Only the lines below starting at the one that contains "- Attention store: h" and ending at the one that contains "- DVE: low_hidden" are to be reproduced, exactly and with both ends kept.
BEGIN Provided records
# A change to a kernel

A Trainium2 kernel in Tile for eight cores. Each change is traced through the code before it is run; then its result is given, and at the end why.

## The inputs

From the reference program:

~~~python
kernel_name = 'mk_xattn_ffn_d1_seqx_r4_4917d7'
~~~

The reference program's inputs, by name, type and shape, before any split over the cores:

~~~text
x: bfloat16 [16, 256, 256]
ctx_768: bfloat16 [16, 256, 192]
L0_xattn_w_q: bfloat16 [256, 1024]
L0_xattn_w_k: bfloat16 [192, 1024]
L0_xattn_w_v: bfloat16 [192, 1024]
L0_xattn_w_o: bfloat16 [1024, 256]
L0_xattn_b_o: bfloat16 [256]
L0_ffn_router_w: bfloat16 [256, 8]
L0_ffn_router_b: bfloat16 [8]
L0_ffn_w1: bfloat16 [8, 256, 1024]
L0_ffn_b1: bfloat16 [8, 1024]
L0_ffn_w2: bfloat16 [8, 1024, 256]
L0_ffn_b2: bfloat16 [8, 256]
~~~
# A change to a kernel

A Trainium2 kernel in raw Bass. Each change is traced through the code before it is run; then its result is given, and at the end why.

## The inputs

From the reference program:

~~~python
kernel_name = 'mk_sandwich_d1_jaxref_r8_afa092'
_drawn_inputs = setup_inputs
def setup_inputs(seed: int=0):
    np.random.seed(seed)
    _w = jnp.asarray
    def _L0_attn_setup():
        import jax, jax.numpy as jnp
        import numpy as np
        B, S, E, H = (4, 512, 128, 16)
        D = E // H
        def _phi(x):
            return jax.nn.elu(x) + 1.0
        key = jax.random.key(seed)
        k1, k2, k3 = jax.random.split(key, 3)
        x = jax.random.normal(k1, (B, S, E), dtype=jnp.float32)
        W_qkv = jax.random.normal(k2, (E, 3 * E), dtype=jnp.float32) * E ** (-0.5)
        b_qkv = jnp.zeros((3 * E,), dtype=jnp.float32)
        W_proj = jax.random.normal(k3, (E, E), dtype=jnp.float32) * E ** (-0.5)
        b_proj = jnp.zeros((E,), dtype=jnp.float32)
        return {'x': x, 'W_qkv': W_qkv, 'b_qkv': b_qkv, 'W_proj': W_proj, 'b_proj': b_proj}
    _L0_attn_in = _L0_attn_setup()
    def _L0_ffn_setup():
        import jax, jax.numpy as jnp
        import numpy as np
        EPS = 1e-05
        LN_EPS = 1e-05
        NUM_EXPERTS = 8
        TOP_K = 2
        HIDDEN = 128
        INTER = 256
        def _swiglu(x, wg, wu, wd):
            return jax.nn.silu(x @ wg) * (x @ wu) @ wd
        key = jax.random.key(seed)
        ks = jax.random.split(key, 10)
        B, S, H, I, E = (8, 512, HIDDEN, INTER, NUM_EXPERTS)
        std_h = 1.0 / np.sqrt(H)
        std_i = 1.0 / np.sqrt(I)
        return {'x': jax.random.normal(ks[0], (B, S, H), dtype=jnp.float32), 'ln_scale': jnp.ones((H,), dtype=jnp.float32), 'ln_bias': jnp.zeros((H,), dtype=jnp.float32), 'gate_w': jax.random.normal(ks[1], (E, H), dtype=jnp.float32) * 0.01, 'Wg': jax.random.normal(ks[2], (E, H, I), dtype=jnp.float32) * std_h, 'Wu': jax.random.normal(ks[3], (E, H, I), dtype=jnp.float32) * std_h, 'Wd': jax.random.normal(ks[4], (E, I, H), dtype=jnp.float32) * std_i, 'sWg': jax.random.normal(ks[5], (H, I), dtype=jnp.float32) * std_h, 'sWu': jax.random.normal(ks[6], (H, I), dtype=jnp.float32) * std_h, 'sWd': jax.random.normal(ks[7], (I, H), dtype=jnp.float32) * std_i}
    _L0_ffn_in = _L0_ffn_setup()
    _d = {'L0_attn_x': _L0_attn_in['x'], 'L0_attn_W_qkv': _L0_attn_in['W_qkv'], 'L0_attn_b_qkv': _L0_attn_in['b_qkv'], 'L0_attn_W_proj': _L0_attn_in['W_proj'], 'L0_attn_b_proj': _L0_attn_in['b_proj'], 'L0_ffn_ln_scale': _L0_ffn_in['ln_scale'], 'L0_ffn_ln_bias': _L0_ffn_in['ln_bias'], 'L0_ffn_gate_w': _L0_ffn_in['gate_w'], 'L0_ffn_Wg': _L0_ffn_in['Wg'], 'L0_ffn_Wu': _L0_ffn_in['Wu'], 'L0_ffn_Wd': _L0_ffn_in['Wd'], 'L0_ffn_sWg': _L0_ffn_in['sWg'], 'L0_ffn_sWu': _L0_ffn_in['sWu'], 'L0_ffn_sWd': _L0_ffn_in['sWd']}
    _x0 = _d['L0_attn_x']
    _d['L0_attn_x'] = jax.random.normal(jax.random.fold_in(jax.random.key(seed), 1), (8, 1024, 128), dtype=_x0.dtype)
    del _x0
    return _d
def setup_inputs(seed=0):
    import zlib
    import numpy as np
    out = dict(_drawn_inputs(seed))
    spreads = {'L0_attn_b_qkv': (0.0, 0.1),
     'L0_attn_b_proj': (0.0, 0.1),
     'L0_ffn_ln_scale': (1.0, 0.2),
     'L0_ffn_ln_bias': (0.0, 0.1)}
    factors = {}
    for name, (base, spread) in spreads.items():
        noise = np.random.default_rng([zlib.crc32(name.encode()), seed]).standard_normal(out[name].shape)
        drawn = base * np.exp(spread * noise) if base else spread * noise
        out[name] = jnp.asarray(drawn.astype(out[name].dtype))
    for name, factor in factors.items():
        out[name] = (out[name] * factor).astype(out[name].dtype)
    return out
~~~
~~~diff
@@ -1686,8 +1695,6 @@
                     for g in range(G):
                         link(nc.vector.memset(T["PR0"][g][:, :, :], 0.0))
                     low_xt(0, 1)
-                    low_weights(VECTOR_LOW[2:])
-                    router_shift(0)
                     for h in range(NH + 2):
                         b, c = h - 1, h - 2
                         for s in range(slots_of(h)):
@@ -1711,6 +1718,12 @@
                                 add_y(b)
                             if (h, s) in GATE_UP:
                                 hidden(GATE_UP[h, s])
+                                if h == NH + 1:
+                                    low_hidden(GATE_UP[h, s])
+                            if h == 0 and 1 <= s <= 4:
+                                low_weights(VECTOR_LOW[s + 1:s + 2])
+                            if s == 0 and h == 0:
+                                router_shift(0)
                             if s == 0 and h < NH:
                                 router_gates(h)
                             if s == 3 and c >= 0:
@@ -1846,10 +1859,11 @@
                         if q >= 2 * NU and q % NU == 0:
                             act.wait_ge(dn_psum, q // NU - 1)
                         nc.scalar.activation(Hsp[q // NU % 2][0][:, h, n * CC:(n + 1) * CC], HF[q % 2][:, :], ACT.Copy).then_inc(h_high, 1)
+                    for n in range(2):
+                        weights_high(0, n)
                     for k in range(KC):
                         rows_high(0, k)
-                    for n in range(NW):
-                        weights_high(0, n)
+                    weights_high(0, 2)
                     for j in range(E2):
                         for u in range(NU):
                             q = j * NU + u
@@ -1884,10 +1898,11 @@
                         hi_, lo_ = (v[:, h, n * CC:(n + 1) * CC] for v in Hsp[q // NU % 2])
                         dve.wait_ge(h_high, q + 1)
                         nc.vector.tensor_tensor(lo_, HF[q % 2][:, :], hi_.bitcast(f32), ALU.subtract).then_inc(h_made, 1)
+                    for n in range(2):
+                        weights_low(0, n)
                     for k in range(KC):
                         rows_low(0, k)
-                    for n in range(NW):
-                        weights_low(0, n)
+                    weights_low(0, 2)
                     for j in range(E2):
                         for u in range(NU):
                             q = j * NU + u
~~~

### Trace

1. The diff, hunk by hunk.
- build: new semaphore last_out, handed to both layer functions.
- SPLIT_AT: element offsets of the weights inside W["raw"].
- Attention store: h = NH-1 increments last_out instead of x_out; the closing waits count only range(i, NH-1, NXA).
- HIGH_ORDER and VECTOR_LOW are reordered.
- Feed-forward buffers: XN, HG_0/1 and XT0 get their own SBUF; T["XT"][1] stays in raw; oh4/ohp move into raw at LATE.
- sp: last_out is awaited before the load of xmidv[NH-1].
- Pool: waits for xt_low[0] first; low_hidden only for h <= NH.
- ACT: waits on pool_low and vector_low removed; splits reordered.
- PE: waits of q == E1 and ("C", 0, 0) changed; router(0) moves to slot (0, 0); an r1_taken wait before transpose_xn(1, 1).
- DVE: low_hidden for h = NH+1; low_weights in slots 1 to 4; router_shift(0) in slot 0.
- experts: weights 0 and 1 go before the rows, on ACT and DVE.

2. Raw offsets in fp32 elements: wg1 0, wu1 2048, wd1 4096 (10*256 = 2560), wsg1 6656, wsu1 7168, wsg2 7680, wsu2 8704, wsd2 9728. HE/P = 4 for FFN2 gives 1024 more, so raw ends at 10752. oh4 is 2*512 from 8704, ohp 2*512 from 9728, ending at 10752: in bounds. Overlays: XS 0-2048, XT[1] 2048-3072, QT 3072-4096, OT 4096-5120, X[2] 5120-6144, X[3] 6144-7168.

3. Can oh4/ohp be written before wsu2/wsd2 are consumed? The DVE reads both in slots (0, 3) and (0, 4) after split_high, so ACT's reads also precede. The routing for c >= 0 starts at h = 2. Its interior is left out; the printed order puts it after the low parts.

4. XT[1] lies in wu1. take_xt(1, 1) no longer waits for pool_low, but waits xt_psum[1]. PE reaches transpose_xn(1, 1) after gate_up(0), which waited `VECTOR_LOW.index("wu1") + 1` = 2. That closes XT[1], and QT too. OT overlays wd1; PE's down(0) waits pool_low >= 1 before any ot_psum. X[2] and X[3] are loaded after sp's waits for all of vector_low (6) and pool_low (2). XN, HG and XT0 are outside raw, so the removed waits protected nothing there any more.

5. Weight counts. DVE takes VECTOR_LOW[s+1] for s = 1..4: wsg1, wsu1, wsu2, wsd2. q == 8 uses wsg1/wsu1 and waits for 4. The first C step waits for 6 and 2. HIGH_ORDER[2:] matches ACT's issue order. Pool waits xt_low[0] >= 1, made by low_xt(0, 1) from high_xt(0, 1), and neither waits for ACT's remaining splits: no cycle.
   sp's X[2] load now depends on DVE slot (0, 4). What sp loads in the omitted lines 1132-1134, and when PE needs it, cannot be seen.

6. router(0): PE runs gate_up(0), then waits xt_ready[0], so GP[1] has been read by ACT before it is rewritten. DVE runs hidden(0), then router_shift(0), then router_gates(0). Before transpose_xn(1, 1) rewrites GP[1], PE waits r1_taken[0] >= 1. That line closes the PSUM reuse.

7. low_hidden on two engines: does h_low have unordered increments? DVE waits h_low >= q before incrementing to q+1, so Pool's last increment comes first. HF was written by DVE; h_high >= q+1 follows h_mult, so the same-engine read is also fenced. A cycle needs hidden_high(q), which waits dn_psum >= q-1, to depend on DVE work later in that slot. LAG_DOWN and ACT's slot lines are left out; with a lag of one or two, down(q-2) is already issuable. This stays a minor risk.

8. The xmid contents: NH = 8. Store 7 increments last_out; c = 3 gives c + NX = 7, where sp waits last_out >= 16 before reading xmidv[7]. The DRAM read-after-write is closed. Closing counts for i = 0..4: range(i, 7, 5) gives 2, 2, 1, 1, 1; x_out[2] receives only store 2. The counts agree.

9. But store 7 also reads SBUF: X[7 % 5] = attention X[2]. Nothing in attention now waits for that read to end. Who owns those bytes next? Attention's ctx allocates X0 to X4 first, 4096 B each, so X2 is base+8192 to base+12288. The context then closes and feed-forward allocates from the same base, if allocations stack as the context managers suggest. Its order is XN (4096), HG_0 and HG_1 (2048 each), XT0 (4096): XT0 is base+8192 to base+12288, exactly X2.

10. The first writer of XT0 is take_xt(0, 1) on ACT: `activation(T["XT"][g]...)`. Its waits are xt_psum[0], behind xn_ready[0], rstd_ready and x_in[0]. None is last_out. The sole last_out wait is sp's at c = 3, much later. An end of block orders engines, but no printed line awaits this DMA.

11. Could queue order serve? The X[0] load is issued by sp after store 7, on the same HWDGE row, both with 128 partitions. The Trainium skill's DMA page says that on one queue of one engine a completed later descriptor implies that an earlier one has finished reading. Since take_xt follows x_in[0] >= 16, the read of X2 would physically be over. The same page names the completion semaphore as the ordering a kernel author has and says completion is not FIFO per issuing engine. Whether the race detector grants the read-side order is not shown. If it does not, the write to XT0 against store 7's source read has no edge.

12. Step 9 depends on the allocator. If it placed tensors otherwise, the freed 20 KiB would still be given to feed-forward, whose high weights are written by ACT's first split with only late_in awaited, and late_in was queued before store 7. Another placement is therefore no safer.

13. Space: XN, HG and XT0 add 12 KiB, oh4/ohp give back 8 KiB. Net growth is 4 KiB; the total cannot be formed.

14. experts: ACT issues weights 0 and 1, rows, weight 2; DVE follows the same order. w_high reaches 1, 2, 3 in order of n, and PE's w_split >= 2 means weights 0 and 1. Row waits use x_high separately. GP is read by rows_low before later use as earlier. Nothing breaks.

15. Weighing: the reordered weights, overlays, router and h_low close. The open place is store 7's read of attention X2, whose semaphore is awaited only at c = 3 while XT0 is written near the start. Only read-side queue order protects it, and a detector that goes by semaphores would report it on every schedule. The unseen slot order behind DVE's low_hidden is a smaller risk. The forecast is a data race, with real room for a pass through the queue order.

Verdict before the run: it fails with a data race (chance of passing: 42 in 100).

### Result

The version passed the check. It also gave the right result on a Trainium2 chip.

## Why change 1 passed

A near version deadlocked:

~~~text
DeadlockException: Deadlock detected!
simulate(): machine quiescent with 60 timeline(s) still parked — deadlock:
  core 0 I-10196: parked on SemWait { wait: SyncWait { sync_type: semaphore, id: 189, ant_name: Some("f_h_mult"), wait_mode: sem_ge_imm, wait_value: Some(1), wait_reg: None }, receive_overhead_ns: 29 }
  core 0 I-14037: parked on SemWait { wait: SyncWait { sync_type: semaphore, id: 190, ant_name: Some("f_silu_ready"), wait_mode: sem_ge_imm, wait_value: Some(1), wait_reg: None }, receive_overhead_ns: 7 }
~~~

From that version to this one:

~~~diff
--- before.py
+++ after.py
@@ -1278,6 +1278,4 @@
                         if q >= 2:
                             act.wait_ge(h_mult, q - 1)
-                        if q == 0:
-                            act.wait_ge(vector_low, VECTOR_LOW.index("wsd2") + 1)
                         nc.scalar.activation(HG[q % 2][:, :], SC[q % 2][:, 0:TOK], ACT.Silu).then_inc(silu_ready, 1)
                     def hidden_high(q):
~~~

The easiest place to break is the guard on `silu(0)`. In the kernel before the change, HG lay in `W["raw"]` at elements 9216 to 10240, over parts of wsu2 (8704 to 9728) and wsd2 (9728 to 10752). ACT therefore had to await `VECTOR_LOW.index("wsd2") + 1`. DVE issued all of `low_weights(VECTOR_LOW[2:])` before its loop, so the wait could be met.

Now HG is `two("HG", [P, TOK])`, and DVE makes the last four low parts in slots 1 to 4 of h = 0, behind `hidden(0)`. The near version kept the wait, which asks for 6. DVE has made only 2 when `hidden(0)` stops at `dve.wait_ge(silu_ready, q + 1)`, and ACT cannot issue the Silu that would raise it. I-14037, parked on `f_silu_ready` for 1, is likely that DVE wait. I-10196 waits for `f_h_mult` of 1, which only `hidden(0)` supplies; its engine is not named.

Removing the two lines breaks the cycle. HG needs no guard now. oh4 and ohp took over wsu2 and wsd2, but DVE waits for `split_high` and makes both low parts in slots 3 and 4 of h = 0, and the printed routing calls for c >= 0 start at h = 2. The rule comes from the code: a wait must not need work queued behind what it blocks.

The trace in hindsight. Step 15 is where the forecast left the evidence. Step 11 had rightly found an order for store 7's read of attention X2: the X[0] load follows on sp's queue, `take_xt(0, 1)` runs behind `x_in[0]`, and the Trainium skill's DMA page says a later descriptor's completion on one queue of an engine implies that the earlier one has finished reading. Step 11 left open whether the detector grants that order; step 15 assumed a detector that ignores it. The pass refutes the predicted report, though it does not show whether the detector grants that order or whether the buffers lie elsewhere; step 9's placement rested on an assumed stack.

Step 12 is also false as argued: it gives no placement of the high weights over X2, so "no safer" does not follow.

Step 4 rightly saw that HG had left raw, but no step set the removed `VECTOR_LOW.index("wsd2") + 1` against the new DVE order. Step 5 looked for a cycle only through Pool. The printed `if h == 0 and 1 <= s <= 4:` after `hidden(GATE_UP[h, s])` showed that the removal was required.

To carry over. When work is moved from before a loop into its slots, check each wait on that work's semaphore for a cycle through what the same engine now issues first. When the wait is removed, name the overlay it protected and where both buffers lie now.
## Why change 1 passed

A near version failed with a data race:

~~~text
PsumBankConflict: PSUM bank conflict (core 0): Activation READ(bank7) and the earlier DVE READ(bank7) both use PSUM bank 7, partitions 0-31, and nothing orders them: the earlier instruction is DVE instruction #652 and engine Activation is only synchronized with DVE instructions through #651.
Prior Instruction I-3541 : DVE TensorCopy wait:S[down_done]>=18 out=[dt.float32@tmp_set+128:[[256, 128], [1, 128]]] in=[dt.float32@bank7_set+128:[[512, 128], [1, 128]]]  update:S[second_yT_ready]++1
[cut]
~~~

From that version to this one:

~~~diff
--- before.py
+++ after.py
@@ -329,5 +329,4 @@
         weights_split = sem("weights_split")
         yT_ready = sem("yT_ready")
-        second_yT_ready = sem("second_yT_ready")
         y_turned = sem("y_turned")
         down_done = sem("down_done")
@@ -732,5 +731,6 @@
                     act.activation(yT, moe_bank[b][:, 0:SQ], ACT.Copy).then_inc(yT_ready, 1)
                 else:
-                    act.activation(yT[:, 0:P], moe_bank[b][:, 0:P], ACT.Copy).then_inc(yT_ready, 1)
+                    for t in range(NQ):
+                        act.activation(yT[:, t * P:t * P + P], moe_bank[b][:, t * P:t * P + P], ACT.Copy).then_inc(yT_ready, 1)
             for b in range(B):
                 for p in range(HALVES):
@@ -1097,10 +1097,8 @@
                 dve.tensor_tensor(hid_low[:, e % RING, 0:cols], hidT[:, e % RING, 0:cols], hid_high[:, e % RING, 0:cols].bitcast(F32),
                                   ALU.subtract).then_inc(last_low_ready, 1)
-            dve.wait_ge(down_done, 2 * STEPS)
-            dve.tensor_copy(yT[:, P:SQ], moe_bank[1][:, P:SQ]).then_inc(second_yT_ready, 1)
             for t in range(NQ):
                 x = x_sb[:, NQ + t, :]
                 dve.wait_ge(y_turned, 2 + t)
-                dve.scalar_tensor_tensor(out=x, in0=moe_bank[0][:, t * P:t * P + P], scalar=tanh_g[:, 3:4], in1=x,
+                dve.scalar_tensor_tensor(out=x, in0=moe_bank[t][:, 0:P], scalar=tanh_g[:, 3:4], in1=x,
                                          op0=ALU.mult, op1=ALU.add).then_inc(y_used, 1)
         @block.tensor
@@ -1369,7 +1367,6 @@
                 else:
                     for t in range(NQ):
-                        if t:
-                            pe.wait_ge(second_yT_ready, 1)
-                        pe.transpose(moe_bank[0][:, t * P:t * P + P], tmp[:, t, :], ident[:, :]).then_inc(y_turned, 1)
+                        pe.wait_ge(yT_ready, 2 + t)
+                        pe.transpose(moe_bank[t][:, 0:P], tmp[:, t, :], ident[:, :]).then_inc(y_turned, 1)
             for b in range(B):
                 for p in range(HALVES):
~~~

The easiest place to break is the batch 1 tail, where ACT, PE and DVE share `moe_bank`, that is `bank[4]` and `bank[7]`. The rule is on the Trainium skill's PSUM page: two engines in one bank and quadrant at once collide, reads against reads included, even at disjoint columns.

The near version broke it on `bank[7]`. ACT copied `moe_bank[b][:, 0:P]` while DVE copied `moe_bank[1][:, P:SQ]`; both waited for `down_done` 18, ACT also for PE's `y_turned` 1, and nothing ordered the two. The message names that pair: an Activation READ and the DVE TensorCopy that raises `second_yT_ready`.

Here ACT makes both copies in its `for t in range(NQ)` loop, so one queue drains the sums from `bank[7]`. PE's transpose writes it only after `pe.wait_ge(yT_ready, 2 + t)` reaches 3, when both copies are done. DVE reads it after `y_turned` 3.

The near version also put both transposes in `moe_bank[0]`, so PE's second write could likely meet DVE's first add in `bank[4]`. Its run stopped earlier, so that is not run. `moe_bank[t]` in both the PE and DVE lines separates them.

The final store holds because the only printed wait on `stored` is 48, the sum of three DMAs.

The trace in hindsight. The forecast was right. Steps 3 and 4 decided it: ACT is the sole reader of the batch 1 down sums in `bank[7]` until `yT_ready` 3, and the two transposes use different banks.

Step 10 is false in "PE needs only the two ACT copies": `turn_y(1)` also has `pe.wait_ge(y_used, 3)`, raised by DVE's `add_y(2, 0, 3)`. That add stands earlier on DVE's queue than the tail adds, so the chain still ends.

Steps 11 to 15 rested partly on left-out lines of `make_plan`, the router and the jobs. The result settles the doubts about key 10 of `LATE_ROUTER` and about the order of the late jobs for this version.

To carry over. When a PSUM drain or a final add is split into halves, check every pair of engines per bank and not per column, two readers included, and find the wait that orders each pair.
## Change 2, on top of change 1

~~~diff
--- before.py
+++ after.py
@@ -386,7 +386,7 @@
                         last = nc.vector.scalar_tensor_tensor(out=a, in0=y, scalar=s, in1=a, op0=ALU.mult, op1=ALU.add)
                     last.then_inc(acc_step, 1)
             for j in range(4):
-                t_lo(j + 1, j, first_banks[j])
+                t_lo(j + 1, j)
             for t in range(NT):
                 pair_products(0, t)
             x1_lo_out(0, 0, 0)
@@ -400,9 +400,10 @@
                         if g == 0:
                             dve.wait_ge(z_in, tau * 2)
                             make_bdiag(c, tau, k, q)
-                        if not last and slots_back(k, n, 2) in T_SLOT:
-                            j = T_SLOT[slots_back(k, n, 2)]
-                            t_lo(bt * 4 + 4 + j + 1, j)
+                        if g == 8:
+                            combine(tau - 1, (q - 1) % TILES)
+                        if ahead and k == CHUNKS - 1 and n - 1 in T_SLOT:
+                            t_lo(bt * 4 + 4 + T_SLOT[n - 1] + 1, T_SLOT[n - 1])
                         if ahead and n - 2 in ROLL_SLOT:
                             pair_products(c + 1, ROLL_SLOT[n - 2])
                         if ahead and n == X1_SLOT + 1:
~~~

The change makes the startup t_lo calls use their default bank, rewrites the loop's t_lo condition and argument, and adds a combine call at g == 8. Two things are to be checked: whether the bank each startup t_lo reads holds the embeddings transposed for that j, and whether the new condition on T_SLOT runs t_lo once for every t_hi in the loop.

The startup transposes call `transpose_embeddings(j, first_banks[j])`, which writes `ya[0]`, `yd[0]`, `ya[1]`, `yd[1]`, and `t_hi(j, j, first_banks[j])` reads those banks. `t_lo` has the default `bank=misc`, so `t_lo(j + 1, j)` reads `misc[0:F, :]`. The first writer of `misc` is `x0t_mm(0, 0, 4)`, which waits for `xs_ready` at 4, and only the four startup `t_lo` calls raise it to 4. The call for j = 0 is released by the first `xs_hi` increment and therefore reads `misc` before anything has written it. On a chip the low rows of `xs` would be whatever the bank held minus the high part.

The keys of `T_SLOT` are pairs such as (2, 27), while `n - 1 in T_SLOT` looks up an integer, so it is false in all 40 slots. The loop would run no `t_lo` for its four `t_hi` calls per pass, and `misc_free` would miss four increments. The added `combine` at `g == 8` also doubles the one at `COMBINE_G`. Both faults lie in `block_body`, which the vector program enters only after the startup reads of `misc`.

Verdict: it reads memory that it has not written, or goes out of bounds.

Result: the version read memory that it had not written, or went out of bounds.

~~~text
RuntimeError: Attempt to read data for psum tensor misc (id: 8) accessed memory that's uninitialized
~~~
END Provided records
**Final answer**
- Attention store: h = NH-1 increments last_out instead of x_out; the closing waits count only range(i, NH-1, NXA).
- HIGH_ORDER and VECTOR_LOW are reordered.
- Feed-forward buffers: XN, HG_0/1 and XT0 get their own SBUF; T["XT"][1] stays in raw; oh4/ohp move into raw at LATE.
- sp: last_out is awaited before the load of xmidv[NH-1].
- Pool: waits for xt_low[0] first; low_hidden only for h <= NH.
- ACT: waits on pool_low and vector_low removed; splits reordered.
- PE: waits of q == E1 and ("C", 0, 0) changed; router(0) moves to slot (0, 0); an r1_taken wait before transpose_xn(1, 1).
- DVE: low_hidden for h = NH+1; low_weights in slots 1 to 4; router_shift(0) in slot 0.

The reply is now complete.